News/Toolforge Grid Engine deprecation

From Wikitech
This page contains historical information. It may be outdated or unreliable.
2024

This page contains information about the deprecation and removal of the Toolforge Grid Engine platform.

What is changing?

The Grid Engine cluster is being decommissioned in accordance with the timeline on this page.

The Toolforge admins are asking tool maintainers to move tools off the grid and report any blocking issues. This work is being tracked on the Phabricator workboard.

Timeline

  • Oct-Dec 2021: Yes Done Release the Toolforge Jobs Framework. Continue working on Toolforge buildpacks. Migrate Son of Grid Engine to Debian Buster.
  • Oct-Dec 2022: Yes Done Ask community to begin migrating tools. Collect blocking issues.
  • Jan-Mar 2023: Yes Done Add features to support identified blocking issues. Explore Kubernetes a service as potential migration path. Tool migrations continue.
  • Apr-Jun 2023: Yes Done Toolforge buildpacks beta. See T267374. Tool migrations continue.
  • Jul-Sep 2023: Yes Done Toolforge buildpacks multipack support work. See T325799. Tool migrations continue.
  • Oct-Dec 2023: Yes Done All Tools are now able to be migrated. Tool migrations continue.
    • November 2023: Yes Done Kickoff grid shutdown process. Notify individual maintainers who still have tools on the grid of shutdown timelines via email, cloud-announce mailing list, and talk pages.
    • 2023-12-14: Yes Done Tools owned by unresponsive or unreachable maintainers will be stopped. See unreached tools list for what tools were stopped. FAQ contains more information: What_exactly_is_happening_on_2023-12-14?
  • Jan-Mar 2024: Yes Done Migrations complete, the grid is stopped, and finally the grid infrastructure is deleted
    • 2024-02-14: Yes Done All tools still running anything on the grid will be stopped. Tools that have an active maintainer and a clear plan for migrating can request in the tool-specific migration task for the tool to not be stopped/be re-enabled (although they will be shutdown again if they miss the 2024-03-14 deadline).
    • 2024-03-14: Yes Done Grid infrastructure is shut down and deleted. Tools that were not migrated in time can no longer run, but their files will remain on the Toolforge servers.

FAQ

How can I track tool migrations?

grid-deprecation.toolforge.org will show the number of tools still running on grid engine, as well as specifics about the tools and jobs they are running.

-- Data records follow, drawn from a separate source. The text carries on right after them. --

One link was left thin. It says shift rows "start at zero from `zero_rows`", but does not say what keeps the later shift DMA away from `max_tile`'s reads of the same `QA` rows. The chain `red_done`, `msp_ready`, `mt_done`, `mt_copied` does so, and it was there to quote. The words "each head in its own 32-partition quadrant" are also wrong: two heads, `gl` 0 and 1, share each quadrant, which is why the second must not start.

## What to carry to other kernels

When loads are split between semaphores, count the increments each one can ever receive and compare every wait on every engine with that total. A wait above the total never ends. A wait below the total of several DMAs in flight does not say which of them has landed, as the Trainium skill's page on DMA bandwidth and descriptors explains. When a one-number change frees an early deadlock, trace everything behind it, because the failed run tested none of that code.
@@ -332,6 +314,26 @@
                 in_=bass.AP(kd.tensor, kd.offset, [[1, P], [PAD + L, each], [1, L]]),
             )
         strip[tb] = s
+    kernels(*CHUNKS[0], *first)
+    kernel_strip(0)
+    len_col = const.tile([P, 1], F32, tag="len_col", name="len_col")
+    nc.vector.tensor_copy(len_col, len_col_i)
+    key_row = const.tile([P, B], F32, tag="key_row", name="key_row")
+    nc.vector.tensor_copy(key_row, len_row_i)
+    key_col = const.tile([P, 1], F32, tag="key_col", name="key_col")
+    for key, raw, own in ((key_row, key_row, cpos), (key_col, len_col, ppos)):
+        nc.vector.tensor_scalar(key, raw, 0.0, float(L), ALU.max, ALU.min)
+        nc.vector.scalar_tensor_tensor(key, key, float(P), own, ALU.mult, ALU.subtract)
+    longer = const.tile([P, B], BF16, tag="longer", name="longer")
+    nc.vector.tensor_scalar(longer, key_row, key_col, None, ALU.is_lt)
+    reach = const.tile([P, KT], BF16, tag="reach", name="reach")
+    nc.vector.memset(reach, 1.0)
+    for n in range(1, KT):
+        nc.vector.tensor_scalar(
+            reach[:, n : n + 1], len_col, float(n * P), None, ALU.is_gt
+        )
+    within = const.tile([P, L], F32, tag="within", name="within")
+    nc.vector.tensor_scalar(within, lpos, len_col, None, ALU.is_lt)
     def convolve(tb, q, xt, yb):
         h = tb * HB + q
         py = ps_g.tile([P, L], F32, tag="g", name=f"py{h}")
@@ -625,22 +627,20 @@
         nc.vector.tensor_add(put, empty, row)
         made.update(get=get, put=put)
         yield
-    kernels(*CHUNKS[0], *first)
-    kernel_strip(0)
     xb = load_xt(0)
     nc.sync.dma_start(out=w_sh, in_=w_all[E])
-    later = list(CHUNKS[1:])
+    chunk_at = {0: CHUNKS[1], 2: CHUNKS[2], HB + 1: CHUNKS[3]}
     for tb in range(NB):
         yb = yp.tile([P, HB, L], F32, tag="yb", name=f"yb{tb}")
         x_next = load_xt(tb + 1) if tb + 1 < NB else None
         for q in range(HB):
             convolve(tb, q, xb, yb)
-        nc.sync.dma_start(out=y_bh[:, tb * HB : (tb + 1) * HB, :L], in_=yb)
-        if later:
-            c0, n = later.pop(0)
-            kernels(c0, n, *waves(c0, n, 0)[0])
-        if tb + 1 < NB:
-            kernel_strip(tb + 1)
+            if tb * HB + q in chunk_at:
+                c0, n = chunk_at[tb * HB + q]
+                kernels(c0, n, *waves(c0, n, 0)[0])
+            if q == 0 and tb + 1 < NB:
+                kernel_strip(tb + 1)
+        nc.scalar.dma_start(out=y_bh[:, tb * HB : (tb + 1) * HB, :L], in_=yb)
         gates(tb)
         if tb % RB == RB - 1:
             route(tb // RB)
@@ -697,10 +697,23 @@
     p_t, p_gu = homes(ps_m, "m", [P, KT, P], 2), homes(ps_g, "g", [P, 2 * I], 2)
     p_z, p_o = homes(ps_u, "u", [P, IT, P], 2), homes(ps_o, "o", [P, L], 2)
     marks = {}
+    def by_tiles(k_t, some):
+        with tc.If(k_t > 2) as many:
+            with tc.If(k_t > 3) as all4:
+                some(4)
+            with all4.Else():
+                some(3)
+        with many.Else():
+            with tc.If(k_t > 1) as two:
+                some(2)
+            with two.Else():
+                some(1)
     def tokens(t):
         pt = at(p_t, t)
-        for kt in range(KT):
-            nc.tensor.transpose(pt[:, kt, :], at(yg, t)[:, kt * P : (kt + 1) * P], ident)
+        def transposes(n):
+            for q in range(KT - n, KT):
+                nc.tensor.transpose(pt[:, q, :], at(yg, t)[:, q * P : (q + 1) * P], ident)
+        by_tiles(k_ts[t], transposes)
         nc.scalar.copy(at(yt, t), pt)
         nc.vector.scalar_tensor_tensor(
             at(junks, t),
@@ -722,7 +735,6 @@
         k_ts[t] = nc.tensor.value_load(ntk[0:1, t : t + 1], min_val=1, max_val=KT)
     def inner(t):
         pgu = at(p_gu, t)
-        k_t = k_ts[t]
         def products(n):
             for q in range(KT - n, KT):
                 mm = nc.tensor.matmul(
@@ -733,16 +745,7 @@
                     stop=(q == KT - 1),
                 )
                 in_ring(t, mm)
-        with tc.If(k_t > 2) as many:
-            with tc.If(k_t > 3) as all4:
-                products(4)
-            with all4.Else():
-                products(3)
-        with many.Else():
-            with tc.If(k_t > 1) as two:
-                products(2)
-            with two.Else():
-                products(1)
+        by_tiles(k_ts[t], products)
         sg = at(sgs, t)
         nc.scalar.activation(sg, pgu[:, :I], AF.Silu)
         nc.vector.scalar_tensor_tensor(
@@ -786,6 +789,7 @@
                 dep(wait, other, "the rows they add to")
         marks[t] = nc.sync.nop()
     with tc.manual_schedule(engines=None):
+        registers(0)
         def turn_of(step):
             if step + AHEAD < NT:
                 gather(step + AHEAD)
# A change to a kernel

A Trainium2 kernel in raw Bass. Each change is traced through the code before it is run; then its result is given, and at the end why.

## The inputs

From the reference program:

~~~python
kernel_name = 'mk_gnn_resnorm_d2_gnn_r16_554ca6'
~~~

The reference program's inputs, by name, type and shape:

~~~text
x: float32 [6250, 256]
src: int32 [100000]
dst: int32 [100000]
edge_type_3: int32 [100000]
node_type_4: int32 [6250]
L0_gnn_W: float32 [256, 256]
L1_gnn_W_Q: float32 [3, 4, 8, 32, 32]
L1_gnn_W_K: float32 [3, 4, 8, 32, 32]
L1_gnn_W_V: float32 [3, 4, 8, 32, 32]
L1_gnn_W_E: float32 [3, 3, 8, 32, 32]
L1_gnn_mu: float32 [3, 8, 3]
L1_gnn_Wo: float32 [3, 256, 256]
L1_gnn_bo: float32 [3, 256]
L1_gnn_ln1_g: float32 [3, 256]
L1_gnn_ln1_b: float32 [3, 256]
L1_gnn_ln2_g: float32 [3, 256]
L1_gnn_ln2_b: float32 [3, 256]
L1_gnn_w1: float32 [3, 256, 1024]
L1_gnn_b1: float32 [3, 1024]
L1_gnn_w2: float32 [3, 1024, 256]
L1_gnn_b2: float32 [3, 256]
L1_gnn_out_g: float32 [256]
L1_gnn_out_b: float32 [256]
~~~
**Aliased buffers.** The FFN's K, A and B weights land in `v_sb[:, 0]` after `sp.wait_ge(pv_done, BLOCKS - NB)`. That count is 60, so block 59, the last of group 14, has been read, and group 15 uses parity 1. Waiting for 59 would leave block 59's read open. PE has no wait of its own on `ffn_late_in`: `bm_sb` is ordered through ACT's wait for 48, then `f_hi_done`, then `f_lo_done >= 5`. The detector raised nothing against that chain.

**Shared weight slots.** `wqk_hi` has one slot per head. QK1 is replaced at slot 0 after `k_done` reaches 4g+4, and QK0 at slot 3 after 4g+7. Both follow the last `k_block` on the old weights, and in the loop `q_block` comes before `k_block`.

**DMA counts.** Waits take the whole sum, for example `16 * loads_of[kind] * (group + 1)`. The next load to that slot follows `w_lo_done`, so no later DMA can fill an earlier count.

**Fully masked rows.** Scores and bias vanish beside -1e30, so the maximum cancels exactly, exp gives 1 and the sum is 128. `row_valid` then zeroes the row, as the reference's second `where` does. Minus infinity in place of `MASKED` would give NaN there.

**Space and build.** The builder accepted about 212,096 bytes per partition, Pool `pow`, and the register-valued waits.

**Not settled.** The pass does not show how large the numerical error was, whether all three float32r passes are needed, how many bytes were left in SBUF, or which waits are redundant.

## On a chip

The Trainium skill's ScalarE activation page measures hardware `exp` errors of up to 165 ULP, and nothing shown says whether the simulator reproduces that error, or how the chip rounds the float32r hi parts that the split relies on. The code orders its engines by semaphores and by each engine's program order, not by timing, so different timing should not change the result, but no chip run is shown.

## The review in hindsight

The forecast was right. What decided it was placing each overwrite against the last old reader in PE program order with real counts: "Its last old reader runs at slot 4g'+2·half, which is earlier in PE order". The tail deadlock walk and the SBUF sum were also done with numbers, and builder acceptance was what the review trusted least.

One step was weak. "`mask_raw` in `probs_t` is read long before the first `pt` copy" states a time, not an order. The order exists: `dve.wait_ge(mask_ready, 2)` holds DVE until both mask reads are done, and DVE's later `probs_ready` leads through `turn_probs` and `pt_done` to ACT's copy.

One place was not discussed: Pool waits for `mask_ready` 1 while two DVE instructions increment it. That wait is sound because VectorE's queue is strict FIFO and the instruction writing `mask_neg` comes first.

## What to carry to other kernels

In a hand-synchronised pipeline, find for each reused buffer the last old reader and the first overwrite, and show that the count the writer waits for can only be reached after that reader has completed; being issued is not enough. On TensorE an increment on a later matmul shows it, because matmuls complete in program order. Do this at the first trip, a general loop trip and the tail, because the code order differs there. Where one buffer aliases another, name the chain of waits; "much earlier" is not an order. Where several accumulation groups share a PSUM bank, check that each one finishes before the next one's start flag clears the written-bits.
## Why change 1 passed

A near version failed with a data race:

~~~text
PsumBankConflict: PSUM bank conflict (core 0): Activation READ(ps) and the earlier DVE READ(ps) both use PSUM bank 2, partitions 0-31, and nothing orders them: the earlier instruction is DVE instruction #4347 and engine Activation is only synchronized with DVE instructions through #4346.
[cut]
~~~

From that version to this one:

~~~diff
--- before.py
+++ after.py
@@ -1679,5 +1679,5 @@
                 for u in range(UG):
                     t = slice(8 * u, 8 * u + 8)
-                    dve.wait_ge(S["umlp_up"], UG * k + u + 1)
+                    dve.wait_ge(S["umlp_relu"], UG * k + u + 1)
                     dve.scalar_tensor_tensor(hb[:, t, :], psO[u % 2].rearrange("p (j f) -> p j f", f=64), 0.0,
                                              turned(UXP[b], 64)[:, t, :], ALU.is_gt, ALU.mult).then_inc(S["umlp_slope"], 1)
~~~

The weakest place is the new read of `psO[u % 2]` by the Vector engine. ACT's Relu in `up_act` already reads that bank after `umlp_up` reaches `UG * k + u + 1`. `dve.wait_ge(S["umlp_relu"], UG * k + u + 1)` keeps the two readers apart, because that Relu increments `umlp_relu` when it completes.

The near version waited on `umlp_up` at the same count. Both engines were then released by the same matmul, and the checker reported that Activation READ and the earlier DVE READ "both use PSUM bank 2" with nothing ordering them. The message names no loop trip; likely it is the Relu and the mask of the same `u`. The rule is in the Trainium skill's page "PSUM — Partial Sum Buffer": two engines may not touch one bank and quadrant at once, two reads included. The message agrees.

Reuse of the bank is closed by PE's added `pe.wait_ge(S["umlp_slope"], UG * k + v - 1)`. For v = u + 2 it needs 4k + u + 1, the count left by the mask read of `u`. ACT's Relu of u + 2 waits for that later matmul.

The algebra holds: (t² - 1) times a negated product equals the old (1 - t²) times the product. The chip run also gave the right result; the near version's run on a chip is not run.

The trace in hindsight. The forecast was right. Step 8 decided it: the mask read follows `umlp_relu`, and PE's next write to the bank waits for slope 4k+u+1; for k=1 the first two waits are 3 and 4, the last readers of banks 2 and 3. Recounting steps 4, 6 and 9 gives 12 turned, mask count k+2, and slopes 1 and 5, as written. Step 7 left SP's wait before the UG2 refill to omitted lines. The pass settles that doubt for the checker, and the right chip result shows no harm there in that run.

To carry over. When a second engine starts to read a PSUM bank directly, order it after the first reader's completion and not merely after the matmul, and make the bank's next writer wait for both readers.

What exactly is happening on 2023-12-14?

Think of this as an intentional outage for tools whose maintainers haven't been reachable. Tools that have no plan or communication will be stopped on this date. The tool being down should alert users and maintainers what is happening if prior communication has not yet reached them. The tools will only be stopped, not deleted, and can be restarted if contact is made.

Why is this happening?

Tools need to have a migration plan for when the grid shuts down in on 2024-02-14. As all other methods have failed to reach maintainers of these tools, the hope is that turning them off will raise awareness about what is happening with enough time to still make a plan and migrate before the grid shutdown date on 2024-02-14. For users of these tools, it will also make them aware the tool they are using will be shut down in the future if no action is taken. This will allow users to plan, ask for help, and get support. It will also provide time to help find new maintainers for these tools.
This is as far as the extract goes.